BMC ORAL HEALTH, cilt.1, sa.1, ss.1-22, 2026 (SCI-Expanded, Scopus)
This study aimed to evaluate and compare the performance of state-of-the-art deep learning-based object detection and segmentation architectures —YOLOv8, YOLOv11, Mask R-CNN and DeepLabV3—for automated tooth detection and numbering in children aged 6 to 12 years on panoramic radiographs.
A total of 1,378 anonymized panoramic images were retrospectively obtained and annotated using the FDI numbering system with polygon labeling. The dataset was stratified into age groups (6–12 years) to assess age-specific performance. All tested models (YOLOv8, YOLOv11, Mask R-CNN and DeepLabV3) were trained and evaluated in two scenarios: (1) overall detection performance without age separation and (2) age-based analysis. Evaluation metrics included Precision, Recall, F1 Score, mAP50, and mAP50-95.

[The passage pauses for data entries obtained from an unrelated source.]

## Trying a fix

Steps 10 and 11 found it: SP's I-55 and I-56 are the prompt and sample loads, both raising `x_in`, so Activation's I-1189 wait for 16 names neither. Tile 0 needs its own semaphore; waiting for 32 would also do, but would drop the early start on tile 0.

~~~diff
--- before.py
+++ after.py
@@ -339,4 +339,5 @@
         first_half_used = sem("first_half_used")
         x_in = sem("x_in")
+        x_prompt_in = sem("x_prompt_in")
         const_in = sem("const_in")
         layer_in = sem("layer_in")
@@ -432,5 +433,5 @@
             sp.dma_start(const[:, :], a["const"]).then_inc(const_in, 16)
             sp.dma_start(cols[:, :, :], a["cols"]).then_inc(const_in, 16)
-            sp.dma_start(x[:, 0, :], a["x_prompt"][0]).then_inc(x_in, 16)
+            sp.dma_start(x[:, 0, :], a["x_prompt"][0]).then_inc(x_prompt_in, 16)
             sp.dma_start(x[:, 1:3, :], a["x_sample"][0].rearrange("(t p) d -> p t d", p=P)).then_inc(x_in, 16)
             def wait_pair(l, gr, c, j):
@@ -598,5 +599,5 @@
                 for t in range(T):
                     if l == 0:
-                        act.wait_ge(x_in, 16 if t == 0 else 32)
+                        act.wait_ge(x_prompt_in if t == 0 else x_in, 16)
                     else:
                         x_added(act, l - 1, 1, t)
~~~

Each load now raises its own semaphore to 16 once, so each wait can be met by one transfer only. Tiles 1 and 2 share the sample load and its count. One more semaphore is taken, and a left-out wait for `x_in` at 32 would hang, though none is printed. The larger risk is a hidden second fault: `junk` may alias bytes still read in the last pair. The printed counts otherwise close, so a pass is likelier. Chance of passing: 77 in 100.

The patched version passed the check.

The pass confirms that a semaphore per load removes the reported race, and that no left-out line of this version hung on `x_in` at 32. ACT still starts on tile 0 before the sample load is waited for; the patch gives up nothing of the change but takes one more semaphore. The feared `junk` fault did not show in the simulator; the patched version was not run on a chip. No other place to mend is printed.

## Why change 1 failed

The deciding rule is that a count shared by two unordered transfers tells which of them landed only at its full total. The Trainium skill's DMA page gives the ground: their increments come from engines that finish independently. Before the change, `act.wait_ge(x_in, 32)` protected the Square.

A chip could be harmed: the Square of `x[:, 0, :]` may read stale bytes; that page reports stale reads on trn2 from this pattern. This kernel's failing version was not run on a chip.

In Scenario 1, YOLOv11 achieved higher scores across all metrics compared to YOLOv8, including Precision (0.8435), Recall (0.8755), F1 Score (0.8592), mAP50 (0.8715), and mAP50-95 (0.5613). Scenario 2 revealed performance variations across age groups, with YOLOv11 consistently outperforming YOLOv8. The highest performance was recorded at age 12 with YOLOv11, achieving 0.9657 F1 Score and 0.9817 mAP50, indicating enhanced accuracy in older children with more stable dentition.
YOLOv11 demonstrated superior capability in detecting and numbering teeth on pediatric panoramic radiographs, particularly in older age groups. These findings support the potential of advanced YOLO-based models as promising decision-support tools for tasks such as standardized charting and tooth identification during the mixed dentition period.